Будто в этом заключалась конечная цель и оправдание всего, будто в этом сосредоточился для них смысл того, что каждый из них понял за долгое пребывание в ограде Востряковского кладбища.
– Такси! Такси!
* * *В воскресенье после обеда, оставив Аркашу с родителями жены, Северцев явился на кладбище, не имея в кармане даже обычной своей четвертинки. Он словно бы извинялся перед Любой за шум, учиненный им в прошлый раз, и за свое столь долгое отсутствие. Он извинился бы также перед Верой, потому что и ее он не видел все эти дни, однако Вера, все поняв и верно оценив, не появлялась близ могилы Северцевой…
Остаток прошлой недели Северцев провел в размышлении. Чутко прислушиваясь к себе и анализируя истоки своего бунта, он понял, что никуда ему от Любы не деться. Он был по природе своей не бунтарь, не богема, ему нужны были ограничения, а следовательно, нужна была именно такая вот тоталитарная Люба, продукт любви двух комиссаров сразу. И он понял также, что, продолжайся ее неограниченный гнет дальше, это привело бы к еще более безобразному бунту и, вероятно, к каким-нибудь трагическим последствиям.
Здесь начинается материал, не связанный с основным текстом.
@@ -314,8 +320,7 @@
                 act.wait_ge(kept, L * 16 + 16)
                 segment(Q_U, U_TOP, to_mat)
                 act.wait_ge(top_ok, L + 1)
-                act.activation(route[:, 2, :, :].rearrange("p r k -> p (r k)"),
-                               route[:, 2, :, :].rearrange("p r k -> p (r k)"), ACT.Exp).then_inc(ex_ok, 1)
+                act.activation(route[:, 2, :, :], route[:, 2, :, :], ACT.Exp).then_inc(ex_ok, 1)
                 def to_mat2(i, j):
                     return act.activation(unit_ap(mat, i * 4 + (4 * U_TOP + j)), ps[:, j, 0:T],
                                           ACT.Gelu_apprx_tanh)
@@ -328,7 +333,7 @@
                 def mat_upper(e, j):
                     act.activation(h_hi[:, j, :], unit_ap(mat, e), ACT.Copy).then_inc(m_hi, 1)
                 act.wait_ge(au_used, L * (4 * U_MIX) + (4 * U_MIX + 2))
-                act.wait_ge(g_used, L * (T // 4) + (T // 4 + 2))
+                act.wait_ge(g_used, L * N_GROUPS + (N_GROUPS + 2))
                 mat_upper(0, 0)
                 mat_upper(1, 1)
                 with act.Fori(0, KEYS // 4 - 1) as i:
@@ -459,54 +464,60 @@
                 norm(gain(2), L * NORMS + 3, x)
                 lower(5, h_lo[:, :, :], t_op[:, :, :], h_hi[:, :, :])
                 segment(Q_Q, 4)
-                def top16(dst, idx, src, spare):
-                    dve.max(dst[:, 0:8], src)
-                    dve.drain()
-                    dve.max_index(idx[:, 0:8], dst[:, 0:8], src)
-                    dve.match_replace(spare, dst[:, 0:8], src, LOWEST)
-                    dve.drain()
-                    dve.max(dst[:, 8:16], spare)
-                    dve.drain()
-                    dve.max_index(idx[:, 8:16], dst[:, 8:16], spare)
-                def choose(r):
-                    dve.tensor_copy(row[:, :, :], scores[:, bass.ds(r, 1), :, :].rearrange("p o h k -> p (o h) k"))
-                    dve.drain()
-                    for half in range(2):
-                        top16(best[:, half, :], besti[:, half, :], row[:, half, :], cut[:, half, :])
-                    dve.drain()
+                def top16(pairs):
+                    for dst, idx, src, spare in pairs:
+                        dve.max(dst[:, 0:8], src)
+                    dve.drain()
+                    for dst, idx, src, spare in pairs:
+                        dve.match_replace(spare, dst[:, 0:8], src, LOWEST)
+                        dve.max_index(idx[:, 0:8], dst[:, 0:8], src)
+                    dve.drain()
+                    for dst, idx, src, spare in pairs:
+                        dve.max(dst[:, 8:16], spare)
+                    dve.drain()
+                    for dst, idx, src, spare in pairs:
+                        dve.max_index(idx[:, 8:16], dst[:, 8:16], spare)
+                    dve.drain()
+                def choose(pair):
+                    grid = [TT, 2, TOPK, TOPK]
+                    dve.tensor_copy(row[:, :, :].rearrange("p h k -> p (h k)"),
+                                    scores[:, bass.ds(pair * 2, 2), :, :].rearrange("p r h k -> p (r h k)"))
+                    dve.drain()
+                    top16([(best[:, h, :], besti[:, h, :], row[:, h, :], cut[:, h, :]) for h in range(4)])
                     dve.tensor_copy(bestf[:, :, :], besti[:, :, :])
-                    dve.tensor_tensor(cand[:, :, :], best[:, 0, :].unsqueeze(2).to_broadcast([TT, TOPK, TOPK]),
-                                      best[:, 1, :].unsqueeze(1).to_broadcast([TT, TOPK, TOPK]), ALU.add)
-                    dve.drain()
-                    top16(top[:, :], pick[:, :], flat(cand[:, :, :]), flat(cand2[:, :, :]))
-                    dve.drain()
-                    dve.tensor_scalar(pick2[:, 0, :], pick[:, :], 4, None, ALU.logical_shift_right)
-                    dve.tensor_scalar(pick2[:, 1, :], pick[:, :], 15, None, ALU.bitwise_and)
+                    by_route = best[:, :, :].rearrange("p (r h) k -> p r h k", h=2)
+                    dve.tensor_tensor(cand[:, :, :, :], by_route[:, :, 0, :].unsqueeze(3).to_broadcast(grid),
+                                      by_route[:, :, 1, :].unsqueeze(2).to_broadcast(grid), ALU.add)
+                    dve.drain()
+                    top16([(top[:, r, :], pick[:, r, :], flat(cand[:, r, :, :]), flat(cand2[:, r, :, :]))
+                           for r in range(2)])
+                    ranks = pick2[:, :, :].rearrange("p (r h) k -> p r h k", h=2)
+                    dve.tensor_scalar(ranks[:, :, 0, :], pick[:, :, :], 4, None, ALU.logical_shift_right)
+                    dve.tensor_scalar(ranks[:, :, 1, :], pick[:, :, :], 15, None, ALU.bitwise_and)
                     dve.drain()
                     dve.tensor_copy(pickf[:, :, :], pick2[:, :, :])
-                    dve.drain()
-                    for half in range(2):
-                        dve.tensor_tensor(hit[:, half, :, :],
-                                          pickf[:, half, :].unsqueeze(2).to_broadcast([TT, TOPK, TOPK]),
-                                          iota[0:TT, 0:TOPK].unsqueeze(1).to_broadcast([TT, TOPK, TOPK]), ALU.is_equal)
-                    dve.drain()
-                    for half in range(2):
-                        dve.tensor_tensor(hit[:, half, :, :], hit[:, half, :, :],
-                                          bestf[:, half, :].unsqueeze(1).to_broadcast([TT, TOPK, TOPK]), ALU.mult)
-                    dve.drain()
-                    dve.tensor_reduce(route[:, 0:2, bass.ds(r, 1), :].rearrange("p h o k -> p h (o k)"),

Однако теперь Люба и ее владычество были ограждены своей несколько метафизической формой существования, и, если говорить начистоту, самый этот гнет был несколько приглушен, смягчен и облагорожен кладбищенской атмосферой их взаимоотношений. В такой форме эти отношения могли продолжаться, и оставалось благословлять судьбу, что кризис не наступил раньше, при жизни его горячо обожаемой Любы: тогда обожание могло перейти в ненависть, а надежды на победу и освобождение не было все равно никакой (разве что Люба сочла бы его в конце концов объектом, недостойным угнетения). Другими словами, Северцев пришел к выводу (который он пока даже боялся открыто сформулировать), что то, что он считал своим величайшим горем, ни с чем не сравнимой трагедией, а именно смерть своей замечательной, горячо любимой жены, было, по существу, редкой удачей, позволившей ему сохранить привязанность и даже подчинение и тем не менее продолжать существование, не впадая в трагические крайности.
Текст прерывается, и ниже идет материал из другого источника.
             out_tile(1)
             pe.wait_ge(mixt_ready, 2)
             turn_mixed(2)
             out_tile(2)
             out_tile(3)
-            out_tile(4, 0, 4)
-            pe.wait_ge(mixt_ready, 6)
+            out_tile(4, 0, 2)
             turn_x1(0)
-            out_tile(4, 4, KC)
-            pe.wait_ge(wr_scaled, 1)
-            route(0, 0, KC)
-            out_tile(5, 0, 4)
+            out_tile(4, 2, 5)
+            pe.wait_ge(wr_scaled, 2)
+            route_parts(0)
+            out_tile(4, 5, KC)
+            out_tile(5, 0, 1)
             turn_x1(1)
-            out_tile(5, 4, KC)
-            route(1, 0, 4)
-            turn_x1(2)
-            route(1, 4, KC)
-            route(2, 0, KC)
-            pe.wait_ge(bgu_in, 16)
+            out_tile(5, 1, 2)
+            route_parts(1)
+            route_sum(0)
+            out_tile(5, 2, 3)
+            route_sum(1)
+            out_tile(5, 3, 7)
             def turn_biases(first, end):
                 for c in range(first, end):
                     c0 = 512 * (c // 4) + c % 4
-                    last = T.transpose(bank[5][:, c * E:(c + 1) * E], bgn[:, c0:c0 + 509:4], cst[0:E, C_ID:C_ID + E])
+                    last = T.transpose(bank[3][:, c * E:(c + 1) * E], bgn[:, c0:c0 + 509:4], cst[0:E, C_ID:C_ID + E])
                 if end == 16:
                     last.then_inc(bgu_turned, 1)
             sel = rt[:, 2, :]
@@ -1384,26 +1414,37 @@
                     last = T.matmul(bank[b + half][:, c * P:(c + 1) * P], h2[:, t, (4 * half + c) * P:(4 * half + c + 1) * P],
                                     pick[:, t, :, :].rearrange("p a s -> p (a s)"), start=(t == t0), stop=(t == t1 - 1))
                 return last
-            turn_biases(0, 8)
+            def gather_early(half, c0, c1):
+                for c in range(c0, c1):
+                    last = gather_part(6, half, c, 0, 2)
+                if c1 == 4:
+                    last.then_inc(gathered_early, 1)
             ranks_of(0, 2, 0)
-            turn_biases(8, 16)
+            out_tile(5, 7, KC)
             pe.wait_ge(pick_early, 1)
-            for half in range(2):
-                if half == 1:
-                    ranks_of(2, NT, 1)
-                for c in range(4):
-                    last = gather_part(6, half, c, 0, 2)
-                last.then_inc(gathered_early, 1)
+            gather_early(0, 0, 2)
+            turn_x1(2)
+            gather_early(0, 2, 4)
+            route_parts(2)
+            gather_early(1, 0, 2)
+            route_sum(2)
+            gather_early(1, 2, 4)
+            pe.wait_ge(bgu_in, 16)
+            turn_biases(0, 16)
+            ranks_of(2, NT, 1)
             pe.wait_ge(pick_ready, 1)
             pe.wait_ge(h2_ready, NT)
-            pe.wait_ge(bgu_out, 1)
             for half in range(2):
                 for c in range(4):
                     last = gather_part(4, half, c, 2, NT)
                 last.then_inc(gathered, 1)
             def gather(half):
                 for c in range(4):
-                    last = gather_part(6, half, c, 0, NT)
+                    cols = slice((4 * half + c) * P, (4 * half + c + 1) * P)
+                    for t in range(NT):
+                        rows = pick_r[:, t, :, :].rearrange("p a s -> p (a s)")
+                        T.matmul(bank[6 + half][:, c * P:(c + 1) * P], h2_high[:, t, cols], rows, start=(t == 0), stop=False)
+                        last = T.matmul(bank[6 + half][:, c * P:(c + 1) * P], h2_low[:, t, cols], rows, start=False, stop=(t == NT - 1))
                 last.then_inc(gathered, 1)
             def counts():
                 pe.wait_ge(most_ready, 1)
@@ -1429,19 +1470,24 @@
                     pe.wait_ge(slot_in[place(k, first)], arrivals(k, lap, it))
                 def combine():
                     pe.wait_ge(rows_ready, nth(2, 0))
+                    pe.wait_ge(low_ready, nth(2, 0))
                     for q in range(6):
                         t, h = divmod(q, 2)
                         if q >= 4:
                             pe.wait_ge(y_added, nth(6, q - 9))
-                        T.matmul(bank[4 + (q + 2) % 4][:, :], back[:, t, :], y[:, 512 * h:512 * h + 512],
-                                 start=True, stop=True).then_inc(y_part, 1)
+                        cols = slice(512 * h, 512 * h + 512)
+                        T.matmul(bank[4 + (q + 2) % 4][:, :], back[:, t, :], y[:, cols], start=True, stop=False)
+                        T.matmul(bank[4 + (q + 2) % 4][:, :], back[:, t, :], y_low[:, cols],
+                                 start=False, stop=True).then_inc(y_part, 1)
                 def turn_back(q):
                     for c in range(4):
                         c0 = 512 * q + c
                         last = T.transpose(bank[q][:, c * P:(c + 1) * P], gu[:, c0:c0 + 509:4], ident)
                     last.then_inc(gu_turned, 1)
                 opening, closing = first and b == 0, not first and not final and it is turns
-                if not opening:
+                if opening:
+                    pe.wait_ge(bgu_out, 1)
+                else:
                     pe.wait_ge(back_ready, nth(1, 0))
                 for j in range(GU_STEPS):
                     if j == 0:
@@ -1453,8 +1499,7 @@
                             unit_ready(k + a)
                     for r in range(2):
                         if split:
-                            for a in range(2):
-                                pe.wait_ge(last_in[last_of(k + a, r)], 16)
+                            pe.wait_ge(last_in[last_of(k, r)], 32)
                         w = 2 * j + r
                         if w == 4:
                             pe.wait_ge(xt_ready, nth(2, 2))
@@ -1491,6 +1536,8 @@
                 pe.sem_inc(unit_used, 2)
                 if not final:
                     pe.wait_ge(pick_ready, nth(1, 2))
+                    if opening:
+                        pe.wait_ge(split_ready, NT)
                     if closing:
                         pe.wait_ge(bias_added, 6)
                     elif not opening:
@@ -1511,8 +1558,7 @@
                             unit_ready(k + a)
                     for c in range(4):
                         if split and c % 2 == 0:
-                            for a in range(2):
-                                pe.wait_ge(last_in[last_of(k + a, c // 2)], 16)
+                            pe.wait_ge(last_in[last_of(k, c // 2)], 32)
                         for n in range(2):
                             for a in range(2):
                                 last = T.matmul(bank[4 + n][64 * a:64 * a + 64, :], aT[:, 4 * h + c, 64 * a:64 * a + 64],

Что касается Веры, то его любовь к ней, точнее, к ее доброте могла существовать, сосуществовать с главным его браком, но не могла определять течения жизни, как определяла его зависимость от Любы (живой или мертвой). Если бы сейчас Вера подошла, он приласкал бы ее с той же благодарной доброжелательностью, которая была бы для нее и сладостна и унизительна. Догадываясь обо всем этом и безмерно ревнуя к бесчеловечной покойнице, Вера целое утро кружила неподалеку от Первого новоеврейского и время от времени натыкалась на доцента Прошина, который проводил свой воскресный день за рукоделием, столь полезным для человека умственного труда (если, конечно, считать, что преподавание научного атеизма, которым зарабатывал на хлеб Прошин, является трудом умственным). Прошин в тот день добавил к мусорному «овво» несколько бутылок и банок, сменил батарейки в портативном магнитофоне и поставил кассету с музыкой Чайковского. Потом, побуждаемый обилием подручного материала, он решил соорудить дополнительное «овво» (по-русски «тур» или «куча») на другом краю могилы свояченицы и под танец маленьких лебедей бодро взялся за работу. За этим занятием и застала его Вера, к которой словоохотливый доцент неоднократно обращался со своими малопонятными объяснениями. Вот и сейчас, нисколько не приглушив магнитофон, дабы не лишать покойную Цецилию-Августу радости общения с Чайковским, Прошин стал рассказывать Вере о том, какие преобразования в стиле позднего тангутского царства он намечает провести на этой могиле весной. И здесь Вера, издерганная любовными неудачами, осенним упадком заработка и картавой, невразумительной речью доцента, а также зрелищем двух мусорных куч, оскорблявших ее врожденную чистоплотность и вкус, вдруг разразилась неожиданной для ее мягкого нрава и ее обычной почтительной робости злобной филиппикой против доцента и в защиту его неведомой свояченицы.